В один из моих приездов в Сан-Франциско поздней осенью 1949 года мама сказала мне:
— Несколько месяцев тому назад приходил какой-то странный человек, спрашивал о тебе. Он оставил свой адрес, и я хотела переслать его тебе, но куда-то положила и нашла его только пару дней назад.
Она дала мне листок бумаги, на котором было написано: «1517 Клемент стрит. Дом господина и мадам Кураковых. Спросить Петрова».
Я ждал Петрова почти два часа. Пожилая русская пара, у которых Петров снимал комнату, настаивала, чтобы я с ними пообедал, и я сел во главе стола лицом к улыбающемуся портрету генерала Эйзенхауэра, который висел над портретом царя Николая Второго.

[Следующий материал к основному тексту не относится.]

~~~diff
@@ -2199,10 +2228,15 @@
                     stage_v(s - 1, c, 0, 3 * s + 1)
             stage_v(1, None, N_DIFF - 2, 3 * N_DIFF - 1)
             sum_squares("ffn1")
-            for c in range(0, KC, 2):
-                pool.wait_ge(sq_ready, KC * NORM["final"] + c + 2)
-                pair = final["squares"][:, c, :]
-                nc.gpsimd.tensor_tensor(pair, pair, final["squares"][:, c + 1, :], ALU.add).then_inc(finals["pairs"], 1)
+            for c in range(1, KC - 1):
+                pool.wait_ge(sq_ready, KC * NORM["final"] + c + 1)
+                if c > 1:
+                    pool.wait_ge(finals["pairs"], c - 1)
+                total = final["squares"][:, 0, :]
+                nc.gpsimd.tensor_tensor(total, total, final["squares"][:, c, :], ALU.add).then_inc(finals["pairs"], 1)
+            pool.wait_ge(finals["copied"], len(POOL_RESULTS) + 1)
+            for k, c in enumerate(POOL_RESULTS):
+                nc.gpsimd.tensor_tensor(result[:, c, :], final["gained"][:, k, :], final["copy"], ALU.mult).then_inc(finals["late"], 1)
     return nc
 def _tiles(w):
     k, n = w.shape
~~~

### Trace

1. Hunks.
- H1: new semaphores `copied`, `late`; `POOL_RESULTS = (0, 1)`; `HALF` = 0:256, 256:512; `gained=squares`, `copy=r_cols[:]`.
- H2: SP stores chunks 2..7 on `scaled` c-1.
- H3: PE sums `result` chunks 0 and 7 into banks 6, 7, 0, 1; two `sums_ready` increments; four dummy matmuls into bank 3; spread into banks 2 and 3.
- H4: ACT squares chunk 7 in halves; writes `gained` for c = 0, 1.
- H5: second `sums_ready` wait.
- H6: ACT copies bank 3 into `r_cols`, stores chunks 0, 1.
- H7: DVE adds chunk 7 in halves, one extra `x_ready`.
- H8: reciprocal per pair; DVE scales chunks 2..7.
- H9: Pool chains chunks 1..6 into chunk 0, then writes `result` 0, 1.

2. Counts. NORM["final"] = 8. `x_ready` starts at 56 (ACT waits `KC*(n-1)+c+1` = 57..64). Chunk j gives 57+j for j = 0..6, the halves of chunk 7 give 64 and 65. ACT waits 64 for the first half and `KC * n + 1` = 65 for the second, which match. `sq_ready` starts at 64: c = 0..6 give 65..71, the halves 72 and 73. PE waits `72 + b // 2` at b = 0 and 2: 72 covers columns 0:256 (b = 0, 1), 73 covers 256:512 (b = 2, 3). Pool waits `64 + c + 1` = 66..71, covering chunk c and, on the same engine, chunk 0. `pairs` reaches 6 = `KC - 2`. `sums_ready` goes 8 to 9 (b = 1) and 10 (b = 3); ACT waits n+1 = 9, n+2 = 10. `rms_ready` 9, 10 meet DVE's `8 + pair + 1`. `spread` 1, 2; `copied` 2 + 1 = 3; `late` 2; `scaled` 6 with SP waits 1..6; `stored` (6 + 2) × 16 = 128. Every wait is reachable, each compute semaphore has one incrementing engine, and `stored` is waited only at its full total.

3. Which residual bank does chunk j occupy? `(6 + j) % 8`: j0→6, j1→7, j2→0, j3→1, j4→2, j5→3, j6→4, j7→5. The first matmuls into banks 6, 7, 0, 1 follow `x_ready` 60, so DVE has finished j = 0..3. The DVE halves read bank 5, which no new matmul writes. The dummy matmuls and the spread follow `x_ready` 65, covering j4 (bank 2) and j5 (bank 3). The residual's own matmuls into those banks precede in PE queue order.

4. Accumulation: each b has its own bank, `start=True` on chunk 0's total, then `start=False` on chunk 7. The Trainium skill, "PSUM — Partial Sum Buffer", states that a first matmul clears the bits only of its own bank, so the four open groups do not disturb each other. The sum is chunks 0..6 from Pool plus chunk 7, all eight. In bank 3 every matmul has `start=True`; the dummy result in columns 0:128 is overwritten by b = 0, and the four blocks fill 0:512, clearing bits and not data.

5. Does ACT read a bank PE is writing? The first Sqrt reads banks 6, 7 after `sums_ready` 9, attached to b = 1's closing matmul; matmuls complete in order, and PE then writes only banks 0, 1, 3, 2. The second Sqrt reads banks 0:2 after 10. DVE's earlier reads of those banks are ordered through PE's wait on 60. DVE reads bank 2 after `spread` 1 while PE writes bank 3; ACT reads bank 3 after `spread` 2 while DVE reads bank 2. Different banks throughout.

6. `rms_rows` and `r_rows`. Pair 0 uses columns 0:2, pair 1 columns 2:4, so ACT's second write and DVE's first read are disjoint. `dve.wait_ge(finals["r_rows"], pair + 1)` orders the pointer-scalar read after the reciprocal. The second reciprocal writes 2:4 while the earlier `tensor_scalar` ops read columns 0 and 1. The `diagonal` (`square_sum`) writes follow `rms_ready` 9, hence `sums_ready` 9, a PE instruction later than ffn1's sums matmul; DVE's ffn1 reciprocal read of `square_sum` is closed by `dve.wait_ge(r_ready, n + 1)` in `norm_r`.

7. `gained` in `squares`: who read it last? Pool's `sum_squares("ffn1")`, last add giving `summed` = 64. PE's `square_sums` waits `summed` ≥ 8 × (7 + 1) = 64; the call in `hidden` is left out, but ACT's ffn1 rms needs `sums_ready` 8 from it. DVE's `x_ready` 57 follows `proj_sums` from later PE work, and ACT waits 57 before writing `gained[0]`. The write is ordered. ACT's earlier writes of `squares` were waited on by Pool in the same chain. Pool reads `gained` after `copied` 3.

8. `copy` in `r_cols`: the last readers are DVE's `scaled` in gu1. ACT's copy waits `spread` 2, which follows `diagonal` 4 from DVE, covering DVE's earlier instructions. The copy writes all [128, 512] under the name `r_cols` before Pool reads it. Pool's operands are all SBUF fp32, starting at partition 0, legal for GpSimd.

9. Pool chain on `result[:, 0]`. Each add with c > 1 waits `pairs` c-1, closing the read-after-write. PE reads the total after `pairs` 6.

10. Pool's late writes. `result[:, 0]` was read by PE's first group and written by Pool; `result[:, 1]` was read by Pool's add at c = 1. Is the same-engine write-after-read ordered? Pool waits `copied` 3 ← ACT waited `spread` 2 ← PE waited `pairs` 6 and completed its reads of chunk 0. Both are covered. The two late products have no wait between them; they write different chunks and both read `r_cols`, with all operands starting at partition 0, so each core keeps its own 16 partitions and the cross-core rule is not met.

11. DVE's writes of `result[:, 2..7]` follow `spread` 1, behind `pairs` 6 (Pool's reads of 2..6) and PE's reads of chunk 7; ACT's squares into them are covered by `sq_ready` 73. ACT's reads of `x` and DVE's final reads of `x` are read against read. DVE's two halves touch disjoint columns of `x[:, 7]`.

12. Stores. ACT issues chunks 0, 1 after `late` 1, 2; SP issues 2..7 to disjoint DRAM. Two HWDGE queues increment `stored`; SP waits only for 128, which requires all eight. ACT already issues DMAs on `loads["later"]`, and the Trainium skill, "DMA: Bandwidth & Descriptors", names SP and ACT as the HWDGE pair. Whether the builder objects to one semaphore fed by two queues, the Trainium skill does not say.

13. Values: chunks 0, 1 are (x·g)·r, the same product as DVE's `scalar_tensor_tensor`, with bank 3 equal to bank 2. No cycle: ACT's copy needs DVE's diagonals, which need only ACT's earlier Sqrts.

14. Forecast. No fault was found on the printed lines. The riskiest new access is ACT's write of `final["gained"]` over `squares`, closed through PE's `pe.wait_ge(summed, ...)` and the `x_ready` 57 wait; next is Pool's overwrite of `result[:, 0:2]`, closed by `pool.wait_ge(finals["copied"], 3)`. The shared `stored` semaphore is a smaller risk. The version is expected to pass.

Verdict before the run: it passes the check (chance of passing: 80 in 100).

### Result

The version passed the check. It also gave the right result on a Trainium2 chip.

Среди криков и объятий я не заметил, как постарел Петров. Его хозяева удалились в свою спальню, умоляя нас оставаться в гостиной.
— Приехал в вашу страну почти шесть месяцев тому назад, — сказал он. — Уже есть двое внуков и еще ждем одного.
— А как все другие в Китае?
— Еще много наших в Шанхае, но большинство уехали на Самар, остров на Филиппинах. Живут в палатках в очень скудных условиях. А все же это было очень хорошо со стороны филиппинцев позволить им оставаться там теперь, когда прежнего Китая больше нет.
— А Тамара?
— Я вам писал об этом перед самым отъездом из Шанхая.
Я сказал ему, что никаких писем от него не получал.